• [TASK DETAILS]:
Find each line below where the word "followed" occurs, and copy it.

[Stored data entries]
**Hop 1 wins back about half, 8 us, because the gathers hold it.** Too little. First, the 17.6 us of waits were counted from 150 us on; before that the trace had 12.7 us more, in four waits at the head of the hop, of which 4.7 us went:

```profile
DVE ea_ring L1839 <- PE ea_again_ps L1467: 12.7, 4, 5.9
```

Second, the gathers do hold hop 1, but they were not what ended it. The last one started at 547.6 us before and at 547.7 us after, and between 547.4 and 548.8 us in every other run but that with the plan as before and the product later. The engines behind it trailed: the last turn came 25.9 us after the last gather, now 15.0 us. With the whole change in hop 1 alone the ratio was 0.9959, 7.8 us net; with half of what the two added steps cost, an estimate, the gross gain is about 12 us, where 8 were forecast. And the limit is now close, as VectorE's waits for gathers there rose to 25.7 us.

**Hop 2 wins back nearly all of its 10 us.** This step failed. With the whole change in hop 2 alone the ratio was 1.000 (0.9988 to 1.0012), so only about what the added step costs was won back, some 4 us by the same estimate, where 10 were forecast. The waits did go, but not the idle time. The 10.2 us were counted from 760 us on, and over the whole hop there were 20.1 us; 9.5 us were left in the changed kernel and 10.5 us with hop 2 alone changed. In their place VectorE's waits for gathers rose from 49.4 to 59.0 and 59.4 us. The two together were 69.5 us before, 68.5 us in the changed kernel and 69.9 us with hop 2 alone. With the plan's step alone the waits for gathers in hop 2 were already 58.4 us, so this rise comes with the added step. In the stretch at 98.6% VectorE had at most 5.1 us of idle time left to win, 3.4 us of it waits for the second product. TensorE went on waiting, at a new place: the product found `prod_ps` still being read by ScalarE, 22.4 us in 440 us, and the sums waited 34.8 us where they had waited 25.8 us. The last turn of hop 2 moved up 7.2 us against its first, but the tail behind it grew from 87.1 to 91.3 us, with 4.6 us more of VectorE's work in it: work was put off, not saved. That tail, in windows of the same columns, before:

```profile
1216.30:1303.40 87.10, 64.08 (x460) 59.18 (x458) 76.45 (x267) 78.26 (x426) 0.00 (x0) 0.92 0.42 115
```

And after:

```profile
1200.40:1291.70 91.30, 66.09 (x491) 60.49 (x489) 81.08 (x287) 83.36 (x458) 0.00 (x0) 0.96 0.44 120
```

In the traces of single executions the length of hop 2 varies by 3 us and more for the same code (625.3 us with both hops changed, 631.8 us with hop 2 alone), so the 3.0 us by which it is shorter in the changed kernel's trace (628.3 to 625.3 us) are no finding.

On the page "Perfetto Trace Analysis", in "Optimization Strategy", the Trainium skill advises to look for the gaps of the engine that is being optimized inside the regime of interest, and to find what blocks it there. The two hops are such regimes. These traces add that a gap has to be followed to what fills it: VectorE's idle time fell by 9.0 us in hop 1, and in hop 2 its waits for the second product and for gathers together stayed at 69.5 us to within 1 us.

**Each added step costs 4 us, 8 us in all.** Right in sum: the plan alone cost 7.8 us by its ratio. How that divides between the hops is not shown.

---

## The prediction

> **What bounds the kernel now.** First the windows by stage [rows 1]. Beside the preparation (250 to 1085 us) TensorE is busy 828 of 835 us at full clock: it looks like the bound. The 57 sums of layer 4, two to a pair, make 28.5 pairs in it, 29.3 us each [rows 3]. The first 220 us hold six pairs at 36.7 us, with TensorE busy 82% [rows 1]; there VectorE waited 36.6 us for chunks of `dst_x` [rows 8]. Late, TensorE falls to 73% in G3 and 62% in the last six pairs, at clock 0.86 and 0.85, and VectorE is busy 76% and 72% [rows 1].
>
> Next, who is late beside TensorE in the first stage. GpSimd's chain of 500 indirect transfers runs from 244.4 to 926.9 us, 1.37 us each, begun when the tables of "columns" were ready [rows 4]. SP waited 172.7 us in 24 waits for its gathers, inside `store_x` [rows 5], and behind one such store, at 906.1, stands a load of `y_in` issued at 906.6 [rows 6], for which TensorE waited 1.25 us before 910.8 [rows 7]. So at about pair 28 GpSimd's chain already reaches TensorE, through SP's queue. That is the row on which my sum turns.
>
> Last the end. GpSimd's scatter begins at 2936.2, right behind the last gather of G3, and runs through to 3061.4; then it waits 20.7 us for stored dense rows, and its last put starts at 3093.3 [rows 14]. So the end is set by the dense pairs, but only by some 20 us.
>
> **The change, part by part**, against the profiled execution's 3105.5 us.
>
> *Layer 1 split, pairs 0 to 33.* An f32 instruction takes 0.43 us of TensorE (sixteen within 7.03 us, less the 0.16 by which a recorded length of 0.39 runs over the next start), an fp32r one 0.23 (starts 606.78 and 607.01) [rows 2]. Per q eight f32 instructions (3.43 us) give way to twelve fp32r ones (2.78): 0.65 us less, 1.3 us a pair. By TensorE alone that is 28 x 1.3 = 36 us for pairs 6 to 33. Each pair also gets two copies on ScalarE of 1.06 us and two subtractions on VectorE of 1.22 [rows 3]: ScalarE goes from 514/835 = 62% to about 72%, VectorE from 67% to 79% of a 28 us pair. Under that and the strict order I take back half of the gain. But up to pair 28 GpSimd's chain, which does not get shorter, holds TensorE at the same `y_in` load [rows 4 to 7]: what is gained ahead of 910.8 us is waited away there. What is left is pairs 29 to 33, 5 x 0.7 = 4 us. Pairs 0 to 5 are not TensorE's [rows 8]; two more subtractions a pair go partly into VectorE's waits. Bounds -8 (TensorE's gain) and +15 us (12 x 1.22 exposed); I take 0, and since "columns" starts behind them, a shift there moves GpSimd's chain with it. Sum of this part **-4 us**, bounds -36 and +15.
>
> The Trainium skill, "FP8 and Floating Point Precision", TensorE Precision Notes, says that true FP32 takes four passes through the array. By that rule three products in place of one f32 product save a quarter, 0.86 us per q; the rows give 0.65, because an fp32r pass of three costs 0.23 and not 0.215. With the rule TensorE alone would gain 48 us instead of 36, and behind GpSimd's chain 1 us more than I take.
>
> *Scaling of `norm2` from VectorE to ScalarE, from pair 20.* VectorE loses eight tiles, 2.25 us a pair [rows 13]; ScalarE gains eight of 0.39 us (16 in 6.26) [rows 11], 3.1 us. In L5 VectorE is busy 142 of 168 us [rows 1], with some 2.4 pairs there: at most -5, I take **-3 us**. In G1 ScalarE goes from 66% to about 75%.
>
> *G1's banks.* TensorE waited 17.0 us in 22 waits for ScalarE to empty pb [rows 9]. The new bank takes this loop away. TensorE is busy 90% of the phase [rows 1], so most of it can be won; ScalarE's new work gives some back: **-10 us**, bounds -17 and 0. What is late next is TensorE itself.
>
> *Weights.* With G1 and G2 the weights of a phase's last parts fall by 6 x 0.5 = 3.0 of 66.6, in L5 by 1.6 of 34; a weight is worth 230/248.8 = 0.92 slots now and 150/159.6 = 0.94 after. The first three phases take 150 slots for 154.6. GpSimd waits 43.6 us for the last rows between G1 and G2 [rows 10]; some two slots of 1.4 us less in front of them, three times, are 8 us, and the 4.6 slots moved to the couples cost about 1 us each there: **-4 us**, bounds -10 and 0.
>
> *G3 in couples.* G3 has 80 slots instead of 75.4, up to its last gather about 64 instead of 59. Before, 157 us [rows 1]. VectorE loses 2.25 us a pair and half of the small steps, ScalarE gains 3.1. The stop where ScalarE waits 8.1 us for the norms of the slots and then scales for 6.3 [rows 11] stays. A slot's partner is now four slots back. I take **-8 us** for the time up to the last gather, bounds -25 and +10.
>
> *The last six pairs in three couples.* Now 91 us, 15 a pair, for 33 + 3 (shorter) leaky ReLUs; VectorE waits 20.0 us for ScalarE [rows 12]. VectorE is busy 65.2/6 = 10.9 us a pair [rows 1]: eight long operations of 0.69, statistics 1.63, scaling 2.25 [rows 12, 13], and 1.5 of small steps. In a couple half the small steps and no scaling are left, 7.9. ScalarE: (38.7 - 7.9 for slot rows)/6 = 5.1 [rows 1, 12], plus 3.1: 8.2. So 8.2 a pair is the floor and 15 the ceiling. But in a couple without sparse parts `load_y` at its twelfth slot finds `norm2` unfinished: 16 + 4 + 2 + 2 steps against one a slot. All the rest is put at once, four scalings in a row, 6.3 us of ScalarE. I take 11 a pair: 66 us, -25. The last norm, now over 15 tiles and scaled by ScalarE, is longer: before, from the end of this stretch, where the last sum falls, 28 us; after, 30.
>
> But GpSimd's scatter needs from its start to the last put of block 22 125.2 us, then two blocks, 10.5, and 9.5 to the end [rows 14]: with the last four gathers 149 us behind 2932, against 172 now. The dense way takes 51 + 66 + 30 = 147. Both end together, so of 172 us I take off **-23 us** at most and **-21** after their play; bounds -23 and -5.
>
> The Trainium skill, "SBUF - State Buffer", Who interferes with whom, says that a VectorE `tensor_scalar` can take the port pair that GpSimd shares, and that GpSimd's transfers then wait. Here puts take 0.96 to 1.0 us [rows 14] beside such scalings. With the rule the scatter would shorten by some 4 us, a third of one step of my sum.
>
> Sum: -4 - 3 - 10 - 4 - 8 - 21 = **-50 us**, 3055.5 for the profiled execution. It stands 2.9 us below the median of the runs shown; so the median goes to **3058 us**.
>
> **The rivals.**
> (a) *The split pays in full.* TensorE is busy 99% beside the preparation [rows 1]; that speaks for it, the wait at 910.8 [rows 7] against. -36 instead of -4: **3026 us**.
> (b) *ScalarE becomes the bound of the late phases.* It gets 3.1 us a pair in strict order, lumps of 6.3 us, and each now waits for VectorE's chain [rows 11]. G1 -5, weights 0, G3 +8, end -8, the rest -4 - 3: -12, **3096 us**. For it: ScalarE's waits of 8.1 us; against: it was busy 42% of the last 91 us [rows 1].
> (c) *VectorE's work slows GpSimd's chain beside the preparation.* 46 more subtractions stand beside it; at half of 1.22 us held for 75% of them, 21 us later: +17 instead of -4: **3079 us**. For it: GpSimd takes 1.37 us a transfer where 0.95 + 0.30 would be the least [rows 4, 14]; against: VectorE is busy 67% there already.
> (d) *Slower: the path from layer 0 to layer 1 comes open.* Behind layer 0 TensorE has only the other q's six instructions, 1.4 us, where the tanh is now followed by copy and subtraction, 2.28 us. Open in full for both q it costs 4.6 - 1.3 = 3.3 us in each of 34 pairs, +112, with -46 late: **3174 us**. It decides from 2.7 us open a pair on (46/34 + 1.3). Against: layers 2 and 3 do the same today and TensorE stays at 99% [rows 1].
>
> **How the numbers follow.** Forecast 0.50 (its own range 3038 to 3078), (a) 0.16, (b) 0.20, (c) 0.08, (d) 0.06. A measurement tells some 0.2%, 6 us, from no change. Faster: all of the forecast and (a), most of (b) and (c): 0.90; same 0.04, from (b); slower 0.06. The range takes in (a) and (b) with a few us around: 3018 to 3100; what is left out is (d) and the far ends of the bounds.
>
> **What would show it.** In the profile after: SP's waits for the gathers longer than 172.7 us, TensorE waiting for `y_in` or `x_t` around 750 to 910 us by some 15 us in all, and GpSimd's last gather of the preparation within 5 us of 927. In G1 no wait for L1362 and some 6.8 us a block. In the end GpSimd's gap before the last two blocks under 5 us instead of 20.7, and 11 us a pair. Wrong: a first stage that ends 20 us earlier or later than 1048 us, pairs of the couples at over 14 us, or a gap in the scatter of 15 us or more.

• [RESULT FOR THIS TASK]:
On the page "Perfetto Trace Analysis", in "Optimization Strategy", the Trainium skill advises to look for the gaps of the engine that is being optimized inside the regime of interest, and to find what blocks it there. The two hops are such regimes. These traces add that a gap has to be followed to what fills it: VectorE's idle time fell by 9.0 us in hop 1, and in hop 2 its waits for the second product and for gathers together stayed at 69.5 us to within 1 us.
> (d) *Slower: the path from layer 0 to layer 1 comes open.* Behind layer 0 TensorE has only the other q's six instructions, 1.4 us, where the tanh is now followed by copy and subtraction, 2.28 us. Open in full for both q it costs 4.6 - 1.3 = 3.3 us in each of 34 pairs, +112, with -46 late: **3174 us**. It decides from 2.7 us open a pair on (46/34 + 1.3). Against: layers 2 and 3 do the same today and TensorE stays at 99% [rows 1].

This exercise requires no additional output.